The film isn’t without flaws. Leia’s space resurrection is admittedly cringe-worthy, but other problems aren’t as serious as detractors claim. Finn’s sidequest develops his character and the larger galaxy in new and interesting ways. Poe Dameron’s behavior wouldn’t get him answers in any kind of military organization. The Holdo maneuver doesn’t "break" hyperspace travel because the films haven’t really established rules to break, so a throwaway line elsewhere can fix any sci-fi physics concerns. Force projection is as much an out-of-the-blue power in The Last Jedi as Force lightning was in Return of the Jedi.

Everywhere Johnson tries to innovate, complaints about staying true to the past crop up. Every time the story starts to move in a new direction, some try to pull it back, to re-form it into the shape of the original trilogy. The Rise of Skywalker explicitly resurrects the past to recreate a battle already seen.

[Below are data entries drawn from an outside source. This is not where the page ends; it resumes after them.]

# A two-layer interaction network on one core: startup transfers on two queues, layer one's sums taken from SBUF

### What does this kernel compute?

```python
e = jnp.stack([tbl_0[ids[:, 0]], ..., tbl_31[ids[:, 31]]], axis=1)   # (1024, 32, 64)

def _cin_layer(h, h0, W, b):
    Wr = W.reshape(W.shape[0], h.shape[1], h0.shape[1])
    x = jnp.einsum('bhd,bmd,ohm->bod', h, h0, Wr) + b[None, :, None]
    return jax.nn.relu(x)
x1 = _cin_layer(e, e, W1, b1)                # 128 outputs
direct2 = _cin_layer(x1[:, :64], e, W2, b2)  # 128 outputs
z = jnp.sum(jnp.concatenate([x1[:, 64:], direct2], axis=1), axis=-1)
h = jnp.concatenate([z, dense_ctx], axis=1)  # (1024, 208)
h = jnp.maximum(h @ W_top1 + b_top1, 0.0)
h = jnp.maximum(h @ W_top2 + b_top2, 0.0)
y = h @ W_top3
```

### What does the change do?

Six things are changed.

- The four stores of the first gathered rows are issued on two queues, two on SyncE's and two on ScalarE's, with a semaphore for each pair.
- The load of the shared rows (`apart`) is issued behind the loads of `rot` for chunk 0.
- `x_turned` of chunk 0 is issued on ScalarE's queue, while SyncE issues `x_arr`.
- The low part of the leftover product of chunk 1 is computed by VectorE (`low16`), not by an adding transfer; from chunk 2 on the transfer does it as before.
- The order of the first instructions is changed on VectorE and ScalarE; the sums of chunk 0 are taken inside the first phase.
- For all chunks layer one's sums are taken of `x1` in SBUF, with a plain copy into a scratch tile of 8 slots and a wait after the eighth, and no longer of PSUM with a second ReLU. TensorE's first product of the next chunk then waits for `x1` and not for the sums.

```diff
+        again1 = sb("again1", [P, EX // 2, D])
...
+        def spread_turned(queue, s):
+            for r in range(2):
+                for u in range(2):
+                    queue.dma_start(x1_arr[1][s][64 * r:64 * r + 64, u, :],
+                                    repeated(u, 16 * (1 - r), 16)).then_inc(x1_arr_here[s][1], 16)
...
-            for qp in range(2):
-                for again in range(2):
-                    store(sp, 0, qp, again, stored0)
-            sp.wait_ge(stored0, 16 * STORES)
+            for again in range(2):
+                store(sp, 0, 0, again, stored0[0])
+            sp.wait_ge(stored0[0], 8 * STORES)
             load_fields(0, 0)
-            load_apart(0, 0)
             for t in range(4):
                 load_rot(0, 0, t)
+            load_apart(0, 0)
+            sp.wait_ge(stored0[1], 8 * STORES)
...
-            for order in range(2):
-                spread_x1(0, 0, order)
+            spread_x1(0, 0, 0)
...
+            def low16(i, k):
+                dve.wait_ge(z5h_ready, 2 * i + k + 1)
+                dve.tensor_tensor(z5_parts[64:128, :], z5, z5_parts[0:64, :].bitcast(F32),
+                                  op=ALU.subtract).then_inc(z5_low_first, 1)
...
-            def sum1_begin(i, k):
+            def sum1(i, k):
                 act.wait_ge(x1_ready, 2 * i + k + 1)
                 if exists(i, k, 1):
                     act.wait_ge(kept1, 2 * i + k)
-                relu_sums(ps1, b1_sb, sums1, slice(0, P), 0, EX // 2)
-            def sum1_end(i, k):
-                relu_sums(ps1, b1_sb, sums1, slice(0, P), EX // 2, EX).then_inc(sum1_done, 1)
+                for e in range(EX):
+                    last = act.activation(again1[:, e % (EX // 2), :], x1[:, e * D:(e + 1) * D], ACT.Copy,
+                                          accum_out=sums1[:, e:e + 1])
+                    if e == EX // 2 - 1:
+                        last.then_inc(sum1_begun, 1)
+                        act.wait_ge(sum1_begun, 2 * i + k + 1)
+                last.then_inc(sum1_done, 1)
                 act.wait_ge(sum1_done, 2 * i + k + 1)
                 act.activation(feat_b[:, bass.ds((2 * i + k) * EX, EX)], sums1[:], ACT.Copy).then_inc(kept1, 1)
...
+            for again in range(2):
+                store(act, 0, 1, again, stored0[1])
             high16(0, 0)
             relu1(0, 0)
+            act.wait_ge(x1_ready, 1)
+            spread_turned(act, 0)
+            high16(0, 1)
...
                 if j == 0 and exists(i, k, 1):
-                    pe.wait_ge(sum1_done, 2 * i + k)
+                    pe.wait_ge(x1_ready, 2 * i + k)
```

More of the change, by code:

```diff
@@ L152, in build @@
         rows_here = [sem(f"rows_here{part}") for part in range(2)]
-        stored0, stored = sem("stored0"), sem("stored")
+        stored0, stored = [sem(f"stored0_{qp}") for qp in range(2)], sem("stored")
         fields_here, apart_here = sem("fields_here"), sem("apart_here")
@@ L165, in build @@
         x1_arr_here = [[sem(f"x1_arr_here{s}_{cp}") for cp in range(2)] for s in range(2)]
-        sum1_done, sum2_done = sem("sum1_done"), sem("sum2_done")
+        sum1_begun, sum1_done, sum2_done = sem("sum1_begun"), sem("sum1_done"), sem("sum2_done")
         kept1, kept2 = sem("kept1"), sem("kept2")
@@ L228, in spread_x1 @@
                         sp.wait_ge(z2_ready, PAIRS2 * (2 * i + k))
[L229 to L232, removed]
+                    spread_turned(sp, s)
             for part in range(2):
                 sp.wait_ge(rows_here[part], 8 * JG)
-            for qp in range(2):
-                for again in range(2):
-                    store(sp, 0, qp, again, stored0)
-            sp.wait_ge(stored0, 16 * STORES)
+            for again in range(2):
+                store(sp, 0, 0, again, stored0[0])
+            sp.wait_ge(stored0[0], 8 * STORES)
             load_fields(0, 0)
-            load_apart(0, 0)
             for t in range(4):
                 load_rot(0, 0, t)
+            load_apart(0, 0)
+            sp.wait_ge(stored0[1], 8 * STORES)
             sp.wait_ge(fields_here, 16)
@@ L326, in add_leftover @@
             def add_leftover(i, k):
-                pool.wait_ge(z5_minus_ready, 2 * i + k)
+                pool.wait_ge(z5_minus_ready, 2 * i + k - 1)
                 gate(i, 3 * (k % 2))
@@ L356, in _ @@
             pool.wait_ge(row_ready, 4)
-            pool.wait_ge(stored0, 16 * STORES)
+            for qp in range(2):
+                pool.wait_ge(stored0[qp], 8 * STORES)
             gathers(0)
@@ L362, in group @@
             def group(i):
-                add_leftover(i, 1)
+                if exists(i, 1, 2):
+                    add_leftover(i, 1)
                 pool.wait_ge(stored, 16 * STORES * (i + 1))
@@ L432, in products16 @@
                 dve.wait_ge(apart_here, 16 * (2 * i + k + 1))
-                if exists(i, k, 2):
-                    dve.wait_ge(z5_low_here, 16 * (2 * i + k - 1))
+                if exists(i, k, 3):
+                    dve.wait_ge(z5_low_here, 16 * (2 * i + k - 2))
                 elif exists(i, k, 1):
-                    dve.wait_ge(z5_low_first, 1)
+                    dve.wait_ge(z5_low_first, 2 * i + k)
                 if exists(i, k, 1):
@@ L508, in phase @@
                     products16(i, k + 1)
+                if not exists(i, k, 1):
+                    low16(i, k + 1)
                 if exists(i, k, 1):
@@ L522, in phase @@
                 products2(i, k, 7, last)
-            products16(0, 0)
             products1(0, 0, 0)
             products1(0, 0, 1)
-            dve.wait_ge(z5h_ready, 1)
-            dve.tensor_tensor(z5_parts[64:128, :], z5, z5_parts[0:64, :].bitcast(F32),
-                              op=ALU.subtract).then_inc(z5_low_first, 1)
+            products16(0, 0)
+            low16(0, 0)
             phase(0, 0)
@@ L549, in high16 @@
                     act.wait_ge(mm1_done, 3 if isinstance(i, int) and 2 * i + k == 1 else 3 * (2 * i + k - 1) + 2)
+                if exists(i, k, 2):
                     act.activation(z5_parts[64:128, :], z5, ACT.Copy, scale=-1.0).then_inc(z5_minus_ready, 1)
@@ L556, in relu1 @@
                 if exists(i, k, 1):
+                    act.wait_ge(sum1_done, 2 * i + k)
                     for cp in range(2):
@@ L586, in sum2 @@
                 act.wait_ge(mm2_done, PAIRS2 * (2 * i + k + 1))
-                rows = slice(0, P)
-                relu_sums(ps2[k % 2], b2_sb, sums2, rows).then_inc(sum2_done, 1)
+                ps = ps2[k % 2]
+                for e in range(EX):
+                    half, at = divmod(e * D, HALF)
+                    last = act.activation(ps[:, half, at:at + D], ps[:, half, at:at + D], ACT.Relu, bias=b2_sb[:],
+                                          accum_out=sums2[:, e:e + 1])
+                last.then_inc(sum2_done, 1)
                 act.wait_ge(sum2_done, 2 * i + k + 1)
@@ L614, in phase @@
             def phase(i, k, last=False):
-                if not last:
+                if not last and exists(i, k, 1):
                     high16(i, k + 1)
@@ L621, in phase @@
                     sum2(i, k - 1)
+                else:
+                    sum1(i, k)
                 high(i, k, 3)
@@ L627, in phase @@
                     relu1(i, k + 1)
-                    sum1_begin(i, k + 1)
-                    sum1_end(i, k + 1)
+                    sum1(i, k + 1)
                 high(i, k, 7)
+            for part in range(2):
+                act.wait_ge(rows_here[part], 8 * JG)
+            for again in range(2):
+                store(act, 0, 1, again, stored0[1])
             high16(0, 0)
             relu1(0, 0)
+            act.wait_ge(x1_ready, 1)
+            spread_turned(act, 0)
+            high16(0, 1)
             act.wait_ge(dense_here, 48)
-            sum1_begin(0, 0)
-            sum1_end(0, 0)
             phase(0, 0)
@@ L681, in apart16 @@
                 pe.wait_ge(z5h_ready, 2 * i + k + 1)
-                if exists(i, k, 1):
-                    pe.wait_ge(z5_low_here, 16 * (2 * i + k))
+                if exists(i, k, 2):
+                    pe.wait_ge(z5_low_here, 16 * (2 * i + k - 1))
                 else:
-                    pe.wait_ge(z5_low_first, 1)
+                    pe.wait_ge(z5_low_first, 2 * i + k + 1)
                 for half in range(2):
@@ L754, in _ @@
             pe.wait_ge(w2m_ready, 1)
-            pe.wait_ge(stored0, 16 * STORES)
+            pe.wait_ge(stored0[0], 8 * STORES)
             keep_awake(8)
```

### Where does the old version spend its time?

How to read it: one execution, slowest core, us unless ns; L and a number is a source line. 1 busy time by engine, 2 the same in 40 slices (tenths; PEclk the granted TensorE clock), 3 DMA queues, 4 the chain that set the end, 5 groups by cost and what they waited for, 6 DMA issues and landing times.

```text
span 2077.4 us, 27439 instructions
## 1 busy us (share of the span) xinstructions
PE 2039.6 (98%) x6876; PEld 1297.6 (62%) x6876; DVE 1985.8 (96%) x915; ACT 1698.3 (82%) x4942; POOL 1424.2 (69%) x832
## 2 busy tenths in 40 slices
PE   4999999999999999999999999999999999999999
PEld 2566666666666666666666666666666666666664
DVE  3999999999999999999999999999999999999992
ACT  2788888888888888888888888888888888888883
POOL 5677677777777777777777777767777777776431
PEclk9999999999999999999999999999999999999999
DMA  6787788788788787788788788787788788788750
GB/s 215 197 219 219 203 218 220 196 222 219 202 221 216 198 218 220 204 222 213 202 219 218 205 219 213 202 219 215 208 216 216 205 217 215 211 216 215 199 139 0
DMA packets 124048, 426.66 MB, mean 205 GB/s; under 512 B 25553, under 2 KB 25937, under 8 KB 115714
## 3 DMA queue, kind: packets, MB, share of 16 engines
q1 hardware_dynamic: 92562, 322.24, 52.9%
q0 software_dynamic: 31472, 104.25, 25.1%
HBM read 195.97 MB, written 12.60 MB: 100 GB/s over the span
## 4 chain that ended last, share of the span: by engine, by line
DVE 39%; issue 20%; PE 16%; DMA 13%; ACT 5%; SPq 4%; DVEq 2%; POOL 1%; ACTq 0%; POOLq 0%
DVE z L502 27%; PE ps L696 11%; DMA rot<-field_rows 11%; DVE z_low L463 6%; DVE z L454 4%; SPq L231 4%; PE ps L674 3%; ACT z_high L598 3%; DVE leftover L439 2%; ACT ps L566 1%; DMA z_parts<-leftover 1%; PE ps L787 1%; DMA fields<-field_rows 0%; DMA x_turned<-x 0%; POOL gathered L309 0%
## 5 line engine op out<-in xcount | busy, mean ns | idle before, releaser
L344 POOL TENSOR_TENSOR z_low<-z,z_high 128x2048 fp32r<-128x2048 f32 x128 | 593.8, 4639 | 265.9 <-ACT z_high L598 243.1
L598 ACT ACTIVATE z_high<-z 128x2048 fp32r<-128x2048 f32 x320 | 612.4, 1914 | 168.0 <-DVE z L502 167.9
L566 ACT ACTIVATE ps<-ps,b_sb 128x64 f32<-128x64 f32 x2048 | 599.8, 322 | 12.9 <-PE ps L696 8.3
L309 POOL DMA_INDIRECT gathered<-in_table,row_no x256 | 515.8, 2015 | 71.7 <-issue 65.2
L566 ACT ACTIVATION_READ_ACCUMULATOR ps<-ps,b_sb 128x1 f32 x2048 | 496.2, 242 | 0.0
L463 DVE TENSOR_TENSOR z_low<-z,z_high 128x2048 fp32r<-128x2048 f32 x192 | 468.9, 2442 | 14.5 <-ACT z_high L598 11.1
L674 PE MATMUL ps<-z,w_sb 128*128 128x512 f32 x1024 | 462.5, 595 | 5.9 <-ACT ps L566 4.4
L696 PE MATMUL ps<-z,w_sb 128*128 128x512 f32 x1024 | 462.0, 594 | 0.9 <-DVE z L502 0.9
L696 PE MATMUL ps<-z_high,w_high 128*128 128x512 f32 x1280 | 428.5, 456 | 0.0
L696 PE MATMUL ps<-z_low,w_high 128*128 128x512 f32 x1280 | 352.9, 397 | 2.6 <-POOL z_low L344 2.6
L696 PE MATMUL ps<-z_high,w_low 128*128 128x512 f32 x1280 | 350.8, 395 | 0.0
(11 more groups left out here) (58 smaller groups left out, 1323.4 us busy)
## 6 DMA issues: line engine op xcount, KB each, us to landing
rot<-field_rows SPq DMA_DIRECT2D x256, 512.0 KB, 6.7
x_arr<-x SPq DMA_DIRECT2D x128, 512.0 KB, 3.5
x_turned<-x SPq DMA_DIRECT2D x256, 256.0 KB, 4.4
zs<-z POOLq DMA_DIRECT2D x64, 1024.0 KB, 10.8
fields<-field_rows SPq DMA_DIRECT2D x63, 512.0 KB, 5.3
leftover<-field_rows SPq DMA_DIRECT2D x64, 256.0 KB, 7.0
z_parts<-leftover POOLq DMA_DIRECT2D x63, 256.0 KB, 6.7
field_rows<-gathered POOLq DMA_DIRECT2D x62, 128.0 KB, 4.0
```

With The Last Jedi, Rian Johnson tried to free Star Wars from itself. He attempted to make the galaxy a place where new and exciting things can happen once again, and where the things that do happen have real consequences. Vocal fans resisted, and with The Rise of Skywalker, almost everything he accomplished was undone. It remains to be seen what will happen to Star Wars, and whether or not Johnson will return to itThe Last Jedi gave an opportunity that Star Wars squandered. The best fans can hope for now is that the next trilogy starts with a plot outline.